Furthermore, the Times reported that "a defecting Iraqi scientist" who had given himself up to American troops was insistent that "Baghdad had a secret nuclear weapons program in which it was using about 25 calutrons to produce highly enriched uranium" and "had suceeded in enriching some 90 pounds of uranium to weapons-grade level, providing it enough explosive material for several crude atomic bombs."  The paper of record then qualified its statements with this: "No trace of this uranium has been found by inspectors."

Meanwhile, the Times quoted State Department spokeswoman Margaret D. Tutwiler as declaring, "There is ample evidence from multiple sources that Iraq has been conducting a covert nuclear weapons program that has included activities to produce nuclear weapons material."

Uh huh.

*****

2 comments:

Anonymous said...

Bingo, Nima. This whole thing is beginning to smell more and more like the run-up to Iraq. Remember Powell's stupid graphics and his "You can tell this is a bio-weapons truck because they all have trailers."

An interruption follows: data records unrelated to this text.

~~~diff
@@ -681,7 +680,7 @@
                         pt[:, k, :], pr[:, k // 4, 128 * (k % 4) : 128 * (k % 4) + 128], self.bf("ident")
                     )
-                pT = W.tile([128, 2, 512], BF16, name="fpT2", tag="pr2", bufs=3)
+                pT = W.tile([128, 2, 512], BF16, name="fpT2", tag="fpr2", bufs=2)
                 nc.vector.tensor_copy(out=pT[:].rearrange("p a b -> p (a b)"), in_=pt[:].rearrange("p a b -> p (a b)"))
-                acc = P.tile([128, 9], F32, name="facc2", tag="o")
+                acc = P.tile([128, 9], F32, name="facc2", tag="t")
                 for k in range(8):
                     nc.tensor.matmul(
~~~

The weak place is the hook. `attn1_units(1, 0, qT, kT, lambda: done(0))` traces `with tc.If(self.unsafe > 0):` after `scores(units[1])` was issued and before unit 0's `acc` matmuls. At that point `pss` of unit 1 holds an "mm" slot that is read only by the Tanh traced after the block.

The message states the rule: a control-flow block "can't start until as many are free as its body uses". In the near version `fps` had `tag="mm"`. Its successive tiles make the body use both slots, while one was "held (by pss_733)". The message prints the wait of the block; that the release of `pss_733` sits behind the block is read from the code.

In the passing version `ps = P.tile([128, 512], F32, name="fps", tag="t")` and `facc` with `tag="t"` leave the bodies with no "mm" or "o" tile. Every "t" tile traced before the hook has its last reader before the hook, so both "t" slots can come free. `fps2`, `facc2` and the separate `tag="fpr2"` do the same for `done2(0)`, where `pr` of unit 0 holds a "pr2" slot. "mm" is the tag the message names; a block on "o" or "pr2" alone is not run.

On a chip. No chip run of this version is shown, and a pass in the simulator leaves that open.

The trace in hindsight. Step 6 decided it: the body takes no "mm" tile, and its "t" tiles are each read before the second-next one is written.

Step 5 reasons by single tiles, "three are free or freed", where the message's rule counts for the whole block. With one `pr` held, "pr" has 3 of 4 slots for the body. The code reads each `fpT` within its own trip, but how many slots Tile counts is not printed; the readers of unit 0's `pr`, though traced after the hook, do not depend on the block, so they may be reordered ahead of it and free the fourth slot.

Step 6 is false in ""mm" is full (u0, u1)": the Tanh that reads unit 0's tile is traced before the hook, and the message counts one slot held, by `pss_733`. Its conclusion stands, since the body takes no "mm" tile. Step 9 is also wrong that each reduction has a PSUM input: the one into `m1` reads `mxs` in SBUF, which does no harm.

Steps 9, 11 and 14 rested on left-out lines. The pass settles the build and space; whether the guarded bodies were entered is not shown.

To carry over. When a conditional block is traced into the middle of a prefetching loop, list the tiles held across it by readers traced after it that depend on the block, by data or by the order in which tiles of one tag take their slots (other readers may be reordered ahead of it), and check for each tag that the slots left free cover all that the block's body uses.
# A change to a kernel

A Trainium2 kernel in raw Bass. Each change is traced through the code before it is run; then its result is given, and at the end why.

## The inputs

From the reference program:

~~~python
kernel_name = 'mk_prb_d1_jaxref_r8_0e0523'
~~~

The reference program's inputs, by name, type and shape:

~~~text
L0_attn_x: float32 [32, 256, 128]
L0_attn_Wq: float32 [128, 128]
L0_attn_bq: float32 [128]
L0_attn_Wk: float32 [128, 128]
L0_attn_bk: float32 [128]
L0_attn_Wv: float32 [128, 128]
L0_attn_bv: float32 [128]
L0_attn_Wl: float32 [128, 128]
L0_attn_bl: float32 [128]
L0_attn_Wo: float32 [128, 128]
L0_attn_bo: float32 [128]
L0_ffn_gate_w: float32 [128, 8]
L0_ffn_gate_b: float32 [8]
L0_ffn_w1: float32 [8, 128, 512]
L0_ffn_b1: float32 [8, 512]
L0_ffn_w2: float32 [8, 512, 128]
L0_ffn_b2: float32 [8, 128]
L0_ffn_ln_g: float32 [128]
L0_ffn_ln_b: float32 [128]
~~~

BTW -- Israel gets its say in all IAEA decisions because according to the Congressional budget, IAEA gets no US funding unless Israel gets its say.

Round, and round, and round we go.

Anonymous said...

Isael is not only not a signatory of the NPT, they proliferated nuclear weapons-making techniques to South Africa. Israel's nukes are apparently predominantly enhanced radiation bombs ("neutron bombs") designed to kill with a minimum of damage to territory. Can you imagine the frothing and shrieking we'd hear if any other country in the region were developing such atrocious weapons?